We drove away in two cars.

“Where are we going?” I asked my dad.

“To a hotel,” he said.

The nearest town was about twenty or thirty minutes away. We quickly found out that the hotel was full. Same with the other few in the neighboring towns. Everyone else we knew had also evacuated, so there was no one we could stay with for a few days. They were setting up a temporary shelter at the fairgrounds, but my parents didn’t want to stay there.

I’m not sure how the decision had been made, but we ended up at my mom’s work. She was a preschool teacher and the center was closed as it was summer break. Our neighbors and family friends were also there and after a call to my mom’s work, it was decided that our two families would say there.

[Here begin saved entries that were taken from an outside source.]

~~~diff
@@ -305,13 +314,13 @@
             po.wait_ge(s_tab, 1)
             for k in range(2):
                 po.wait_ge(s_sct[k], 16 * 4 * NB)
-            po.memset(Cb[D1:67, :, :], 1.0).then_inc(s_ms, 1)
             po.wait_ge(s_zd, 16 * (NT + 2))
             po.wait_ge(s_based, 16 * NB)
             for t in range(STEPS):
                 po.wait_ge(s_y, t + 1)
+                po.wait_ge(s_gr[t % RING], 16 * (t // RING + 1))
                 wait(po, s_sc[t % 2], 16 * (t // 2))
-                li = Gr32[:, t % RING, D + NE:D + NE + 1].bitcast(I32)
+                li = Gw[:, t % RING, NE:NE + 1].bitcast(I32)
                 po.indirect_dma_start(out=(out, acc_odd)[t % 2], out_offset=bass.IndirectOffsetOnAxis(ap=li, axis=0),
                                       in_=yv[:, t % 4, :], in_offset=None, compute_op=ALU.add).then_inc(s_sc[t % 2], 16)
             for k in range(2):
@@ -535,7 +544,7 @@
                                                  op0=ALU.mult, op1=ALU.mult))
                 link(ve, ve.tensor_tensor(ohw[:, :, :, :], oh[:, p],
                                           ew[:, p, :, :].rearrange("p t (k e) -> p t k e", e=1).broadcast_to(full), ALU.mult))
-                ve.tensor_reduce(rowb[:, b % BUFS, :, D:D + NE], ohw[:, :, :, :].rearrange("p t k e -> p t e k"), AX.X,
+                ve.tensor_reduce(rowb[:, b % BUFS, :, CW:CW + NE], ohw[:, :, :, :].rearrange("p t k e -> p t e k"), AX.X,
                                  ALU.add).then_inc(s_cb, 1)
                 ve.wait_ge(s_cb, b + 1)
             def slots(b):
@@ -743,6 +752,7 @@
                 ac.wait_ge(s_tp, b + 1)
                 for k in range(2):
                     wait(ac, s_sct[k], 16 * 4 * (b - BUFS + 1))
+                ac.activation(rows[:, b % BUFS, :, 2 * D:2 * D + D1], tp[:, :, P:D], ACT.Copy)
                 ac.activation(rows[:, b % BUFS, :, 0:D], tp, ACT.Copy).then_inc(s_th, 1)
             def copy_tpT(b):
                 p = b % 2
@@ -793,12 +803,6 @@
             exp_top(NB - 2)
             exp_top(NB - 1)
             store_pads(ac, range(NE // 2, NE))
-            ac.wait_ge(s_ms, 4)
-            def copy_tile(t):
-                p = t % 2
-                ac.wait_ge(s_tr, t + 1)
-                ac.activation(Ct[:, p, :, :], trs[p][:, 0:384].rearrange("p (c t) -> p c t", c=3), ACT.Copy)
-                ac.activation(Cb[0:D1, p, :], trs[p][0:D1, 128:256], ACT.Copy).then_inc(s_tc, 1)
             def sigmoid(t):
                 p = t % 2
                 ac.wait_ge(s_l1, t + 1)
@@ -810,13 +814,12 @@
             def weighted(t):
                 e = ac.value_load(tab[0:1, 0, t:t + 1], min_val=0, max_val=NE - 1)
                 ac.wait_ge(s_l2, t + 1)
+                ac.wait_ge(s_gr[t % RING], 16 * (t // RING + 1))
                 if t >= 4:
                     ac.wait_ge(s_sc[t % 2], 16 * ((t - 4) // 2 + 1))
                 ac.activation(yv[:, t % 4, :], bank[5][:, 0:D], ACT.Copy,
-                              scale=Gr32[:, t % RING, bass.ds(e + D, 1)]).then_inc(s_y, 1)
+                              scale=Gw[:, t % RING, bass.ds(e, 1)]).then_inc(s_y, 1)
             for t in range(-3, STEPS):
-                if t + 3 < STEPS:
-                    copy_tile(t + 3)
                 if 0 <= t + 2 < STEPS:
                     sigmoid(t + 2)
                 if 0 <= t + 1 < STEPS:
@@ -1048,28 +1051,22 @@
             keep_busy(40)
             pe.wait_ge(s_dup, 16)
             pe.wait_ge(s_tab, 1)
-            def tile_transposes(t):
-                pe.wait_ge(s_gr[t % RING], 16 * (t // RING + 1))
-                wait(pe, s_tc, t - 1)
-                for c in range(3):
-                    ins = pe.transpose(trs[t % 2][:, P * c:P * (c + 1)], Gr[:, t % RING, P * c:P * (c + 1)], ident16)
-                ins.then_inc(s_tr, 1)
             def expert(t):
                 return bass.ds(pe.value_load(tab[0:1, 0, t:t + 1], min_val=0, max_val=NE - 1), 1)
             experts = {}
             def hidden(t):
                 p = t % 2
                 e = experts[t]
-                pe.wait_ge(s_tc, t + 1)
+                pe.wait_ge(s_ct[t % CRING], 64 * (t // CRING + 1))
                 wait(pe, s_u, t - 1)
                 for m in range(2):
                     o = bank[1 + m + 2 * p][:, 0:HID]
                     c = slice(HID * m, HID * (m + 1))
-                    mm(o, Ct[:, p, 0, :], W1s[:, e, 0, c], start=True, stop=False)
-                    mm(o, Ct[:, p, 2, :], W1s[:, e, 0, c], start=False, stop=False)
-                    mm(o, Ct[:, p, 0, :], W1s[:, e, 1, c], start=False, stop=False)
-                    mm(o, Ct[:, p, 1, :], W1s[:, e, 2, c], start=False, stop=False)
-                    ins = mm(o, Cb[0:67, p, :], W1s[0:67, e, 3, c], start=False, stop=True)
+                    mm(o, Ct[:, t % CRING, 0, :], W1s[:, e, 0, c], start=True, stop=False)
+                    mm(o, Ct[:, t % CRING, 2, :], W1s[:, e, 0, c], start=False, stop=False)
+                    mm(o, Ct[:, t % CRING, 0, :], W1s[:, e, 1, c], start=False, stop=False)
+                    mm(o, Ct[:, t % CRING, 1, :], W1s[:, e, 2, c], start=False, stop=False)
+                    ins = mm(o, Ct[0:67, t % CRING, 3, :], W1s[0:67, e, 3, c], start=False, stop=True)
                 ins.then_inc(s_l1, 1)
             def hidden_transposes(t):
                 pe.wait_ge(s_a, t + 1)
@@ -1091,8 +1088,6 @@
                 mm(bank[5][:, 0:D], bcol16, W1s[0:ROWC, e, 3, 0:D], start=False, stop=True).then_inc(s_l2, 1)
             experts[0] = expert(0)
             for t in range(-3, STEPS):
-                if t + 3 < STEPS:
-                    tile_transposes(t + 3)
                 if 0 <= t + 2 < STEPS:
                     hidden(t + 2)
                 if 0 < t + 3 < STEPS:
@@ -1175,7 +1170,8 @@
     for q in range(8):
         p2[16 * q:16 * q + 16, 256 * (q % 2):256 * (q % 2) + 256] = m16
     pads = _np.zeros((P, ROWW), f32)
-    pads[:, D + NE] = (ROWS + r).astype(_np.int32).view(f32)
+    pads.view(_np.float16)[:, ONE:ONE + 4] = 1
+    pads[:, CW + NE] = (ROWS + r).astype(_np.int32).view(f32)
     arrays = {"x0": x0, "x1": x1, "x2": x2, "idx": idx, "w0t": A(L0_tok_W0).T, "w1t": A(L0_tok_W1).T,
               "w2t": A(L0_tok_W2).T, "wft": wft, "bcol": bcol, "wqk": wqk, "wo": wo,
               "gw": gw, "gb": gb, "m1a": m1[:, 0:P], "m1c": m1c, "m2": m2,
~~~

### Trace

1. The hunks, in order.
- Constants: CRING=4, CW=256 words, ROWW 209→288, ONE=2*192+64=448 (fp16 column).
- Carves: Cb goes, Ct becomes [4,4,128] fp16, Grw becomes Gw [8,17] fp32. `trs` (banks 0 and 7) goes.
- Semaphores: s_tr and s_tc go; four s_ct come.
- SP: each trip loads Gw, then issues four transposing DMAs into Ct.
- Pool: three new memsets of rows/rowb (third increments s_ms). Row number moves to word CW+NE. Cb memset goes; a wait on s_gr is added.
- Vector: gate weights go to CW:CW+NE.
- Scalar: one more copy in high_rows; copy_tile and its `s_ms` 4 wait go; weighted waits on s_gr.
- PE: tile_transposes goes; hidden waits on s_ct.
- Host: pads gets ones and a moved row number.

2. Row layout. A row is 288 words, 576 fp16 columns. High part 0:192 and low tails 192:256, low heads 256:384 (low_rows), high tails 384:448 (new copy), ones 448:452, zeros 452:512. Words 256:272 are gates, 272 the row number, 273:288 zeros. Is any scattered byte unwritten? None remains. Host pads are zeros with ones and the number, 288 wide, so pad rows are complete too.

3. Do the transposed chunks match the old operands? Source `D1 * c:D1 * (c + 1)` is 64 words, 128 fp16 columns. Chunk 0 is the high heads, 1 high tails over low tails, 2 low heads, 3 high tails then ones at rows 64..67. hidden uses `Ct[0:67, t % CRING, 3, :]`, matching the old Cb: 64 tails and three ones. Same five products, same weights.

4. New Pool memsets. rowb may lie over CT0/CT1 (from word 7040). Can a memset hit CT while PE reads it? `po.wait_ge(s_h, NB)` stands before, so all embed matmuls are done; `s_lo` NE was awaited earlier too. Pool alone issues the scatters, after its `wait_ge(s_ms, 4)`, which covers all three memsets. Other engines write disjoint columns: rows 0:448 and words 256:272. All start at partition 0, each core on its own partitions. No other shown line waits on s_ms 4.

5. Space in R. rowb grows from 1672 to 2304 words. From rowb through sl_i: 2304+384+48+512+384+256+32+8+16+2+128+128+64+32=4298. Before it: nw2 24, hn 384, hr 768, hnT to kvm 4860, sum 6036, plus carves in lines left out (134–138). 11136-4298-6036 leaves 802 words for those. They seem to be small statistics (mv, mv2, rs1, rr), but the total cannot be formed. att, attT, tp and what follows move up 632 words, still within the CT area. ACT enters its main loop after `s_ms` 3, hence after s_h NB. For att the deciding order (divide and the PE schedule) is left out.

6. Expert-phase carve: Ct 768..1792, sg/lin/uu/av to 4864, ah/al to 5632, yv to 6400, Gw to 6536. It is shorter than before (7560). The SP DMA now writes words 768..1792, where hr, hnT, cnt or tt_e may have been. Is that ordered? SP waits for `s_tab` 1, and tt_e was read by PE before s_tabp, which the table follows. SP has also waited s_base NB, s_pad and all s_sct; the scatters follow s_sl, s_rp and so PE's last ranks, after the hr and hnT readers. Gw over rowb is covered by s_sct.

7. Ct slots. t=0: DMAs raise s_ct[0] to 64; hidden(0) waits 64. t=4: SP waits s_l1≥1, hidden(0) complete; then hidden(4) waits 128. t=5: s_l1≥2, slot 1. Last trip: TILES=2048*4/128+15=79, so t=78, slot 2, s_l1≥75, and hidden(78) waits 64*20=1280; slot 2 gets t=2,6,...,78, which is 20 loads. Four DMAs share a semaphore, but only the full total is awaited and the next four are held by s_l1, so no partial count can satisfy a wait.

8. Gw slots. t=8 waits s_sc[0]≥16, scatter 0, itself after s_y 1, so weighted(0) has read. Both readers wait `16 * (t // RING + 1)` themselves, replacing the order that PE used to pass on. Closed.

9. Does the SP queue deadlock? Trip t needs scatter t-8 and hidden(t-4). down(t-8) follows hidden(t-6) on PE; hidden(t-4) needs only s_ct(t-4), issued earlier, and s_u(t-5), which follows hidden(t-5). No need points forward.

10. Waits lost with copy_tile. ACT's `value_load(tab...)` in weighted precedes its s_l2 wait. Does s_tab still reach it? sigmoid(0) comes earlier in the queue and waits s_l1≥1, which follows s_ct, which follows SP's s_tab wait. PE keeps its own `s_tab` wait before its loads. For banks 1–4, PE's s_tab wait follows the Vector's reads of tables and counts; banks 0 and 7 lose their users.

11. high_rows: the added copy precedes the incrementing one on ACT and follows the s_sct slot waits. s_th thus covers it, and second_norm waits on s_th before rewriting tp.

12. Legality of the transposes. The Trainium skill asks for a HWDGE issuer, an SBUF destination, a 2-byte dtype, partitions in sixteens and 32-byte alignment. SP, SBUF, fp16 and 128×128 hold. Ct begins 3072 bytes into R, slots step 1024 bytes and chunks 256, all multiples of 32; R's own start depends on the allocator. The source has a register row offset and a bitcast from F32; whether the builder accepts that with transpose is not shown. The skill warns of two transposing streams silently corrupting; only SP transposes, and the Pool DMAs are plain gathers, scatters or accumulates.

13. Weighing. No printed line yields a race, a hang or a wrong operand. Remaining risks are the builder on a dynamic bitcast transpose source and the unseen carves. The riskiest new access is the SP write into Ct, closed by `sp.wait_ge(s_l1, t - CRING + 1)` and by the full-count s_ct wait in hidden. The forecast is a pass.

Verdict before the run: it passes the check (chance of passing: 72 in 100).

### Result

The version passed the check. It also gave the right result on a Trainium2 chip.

I was thrilled! There was a kitchen, a bathroom and a playground. The four of us kids walked a few blocks to VHS video store and each got to pick out a movie to watch and arrived back at the center to find that our parents had made makeshift beds for us in the open classroom and had gotten snacks ready.

The whole time felt like a grand vacation to me. I got to spend time with my best friend, we slept somewhere fun and exciting, and we got to watch movies. All the trepidation I’d felt leaving my home had disappeared.

We returned to our house briefly to gather some more things. It was earie and quiet in our neighborhood, and we were told that it wasn’t advisable that we stay for long.

In the end, our house was spared, as were those of our friends and neighbors. The fire was devestating-as they always are-but it didn’t have a longlasting effect on me overall.

A couple of years ago, the news of forest fires began nagging at me and one of the people interviewed said she was devestated that she’d lost her family photos.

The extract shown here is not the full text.